Notification Thresholds
German law distinguishes between cross-sector and sector-specific reviews. The industry sector in which the target company is active and the nationality of the investor determines which procedure is applicable.
Sector-specific review
If the target is active in the defense or crypto technology sector, any acquisition by a non-German investor of at least 10 percent of the target’s voting rights is subject to a mandatory filing obligation (section 60 (3) AWV(.The defense and crypto technology sectors include the manufacture and development of weapons of war, ammunition, military equipment and technology for processing classified government information, covering all military items listed in Part 1, Section A of the German Export List.
Cross-sector review
An acquisition in any of the 27 economic sectors within the scope of section 55a (1) AWV designated as “critical infrastructure” is subject to mandatory filing obligation if the voting rights threshold is met.

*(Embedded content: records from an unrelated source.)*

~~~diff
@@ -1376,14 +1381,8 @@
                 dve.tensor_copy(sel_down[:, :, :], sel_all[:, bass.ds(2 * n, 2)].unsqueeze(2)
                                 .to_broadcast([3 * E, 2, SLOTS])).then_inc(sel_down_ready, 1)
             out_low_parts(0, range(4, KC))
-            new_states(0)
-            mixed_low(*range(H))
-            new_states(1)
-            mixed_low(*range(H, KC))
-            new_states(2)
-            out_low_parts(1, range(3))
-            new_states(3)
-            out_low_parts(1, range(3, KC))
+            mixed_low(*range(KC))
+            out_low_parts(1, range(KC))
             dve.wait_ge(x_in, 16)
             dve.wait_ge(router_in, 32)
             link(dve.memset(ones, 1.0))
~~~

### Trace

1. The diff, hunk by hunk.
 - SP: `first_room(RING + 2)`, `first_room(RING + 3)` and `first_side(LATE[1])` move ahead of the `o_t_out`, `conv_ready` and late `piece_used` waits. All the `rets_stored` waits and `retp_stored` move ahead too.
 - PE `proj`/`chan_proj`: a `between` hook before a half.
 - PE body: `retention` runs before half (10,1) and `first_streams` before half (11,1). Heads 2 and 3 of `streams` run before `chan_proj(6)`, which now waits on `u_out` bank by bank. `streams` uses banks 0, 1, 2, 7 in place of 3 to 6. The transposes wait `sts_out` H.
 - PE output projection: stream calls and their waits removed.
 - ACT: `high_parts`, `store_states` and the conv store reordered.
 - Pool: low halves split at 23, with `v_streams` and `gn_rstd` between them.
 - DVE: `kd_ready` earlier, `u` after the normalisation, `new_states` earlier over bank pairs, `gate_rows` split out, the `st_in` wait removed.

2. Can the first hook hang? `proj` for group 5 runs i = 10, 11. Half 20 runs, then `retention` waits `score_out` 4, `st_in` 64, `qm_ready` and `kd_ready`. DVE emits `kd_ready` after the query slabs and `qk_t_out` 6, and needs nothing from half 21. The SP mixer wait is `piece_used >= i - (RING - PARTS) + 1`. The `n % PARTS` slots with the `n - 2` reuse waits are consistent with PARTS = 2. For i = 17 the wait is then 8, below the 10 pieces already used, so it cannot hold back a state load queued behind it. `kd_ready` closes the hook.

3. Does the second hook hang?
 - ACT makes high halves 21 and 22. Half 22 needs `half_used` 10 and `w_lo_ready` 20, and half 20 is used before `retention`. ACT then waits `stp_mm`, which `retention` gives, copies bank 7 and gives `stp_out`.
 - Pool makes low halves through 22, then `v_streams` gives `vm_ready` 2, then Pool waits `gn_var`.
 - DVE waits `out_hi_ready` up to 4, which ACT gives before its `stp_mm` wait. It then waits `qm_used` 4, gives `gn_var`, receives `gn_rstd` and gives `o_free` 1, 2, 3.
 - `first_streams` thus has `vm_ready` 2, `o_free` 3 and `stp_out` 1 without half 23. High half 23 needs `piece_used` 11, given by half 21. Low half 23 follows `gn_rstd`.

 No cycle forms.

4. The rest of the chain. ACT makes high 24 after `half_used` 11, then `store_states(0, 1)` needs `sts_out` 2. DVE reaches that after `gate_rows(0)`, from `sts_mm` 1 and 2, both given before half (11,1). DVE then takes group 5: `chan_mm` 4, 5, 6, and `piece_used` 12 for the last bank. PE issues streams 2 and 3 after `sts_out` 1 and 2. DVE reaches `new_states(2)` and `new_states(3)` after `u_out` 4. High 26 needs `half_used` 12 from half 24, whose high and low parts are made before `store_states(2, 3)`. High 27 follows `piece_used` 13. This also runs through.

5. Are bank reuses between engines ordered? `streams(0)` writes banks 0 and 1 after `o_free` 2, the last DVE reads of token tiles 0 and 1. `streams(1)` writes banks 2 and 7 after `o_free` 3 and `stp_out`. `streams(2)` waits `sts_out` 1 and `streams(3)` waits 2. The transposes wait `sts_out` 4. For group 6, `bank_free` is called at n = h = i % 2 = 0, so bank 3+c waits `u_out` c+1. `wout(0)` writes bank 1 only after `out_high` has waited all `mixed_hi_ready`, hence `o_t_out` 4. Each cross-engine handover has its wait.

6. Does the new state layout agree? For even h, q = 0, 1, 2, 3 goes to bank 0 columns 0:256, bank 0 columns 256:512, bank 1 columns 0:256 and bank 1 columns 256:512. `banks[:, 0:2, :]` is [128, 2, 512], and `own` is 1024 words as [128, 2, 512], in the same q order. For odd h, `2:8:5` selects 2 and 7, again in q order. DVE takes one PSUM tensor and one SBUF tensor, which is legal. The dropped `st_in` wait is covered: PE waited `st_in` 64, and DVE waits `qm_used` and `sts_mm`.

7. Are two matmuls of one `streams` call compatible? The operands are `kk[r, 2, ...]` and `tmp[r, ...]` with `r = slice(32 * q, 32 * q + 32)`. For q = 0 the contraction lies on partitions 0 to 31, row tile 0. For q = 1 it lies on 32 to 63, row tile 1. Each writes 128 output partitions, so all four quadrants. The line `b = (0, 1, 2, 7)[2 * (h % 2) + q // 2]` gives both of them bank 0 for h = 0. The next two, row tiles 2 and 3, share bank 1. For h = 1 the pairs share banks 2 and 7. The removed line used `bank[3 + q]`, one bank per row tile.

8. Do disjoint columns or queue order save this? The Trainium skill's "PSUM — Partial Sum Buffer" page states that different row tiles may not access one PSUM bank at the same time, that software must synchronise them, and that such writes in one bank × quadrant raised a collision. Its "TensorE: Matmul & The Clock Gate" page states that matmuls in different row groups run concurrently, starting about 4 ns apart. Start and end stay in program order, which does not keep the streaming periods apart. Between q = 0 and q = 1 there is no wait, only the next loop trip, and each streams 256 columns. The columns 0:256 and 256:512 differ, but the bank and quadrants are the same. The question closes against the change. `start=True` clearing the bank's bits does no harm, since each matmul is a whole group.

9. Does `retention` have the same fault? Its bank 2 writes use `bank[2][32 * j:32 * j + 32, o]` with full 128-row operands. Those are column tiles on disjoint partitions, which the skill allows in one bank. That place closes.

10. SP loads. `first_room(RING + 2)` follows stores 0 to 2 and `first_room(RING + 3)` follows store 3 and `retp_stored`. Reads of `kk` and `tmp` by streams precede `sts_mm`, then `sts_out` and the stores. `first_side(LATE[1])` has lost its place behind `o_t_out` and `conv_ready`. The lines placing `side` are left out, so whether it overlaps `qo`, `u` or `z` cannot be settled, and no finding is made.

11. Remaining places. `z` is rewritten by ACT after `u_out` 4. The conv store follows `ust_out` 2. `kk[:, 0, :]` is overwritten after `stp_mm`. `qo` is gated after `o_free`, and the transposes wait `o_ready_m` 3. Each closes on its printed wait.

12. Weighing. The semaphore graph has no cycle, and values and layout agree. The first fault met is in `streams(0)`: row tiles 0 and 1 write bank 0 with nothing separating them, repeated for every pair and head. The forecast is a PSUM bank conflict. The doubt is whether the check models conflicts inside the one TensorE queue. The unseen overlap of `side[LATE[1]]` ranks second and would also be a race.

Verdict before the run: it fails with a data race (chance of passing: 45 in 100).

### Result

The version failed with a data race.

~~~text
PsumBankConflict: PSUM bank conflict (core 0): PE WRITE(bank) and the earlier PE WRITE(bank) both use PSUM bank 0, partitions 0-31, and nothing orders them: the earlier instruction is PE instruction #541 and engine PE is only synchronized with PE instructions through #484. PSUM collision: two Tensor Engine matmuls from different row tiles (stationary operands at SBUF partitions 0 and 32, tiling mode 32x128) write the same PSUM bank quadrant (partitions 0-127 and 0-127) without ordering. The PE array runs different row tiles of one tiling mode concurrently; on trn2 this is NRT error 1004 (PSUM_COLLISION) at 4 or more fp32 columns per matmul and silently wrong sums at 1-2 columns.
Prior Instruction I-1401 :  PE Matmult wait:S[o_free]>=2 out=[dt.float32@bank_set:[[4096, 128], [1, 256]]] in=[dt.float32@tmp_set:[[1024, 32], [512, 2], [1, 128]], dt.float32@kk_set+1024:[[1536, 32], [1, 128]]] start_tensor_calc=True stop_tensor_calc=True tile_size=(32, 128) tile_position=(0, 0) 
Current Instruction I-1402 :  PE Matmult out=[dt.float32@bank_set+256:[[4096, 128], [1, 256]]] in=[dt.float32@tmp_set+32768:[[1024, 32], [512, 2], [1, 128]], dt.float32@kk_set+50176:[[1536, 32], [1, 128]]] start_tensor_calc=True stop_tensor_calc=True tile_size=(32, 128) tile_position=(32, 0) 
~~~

Out of these 27 infrastructure sectors those mentioned in section 55a (1) No 1-7 AWV are considered to be especially critical and any acquisition by a non-EU or non-EFTA investor of at least 10 percent of the target’s voting rights in these sectors is subject to a mandatory filing obligation. These seven critical infrastructure sectors comprise, for example, energy, water, finance, healthcare or transport, telecommunications, cloud computing services, telematics or certain providers in the media industry.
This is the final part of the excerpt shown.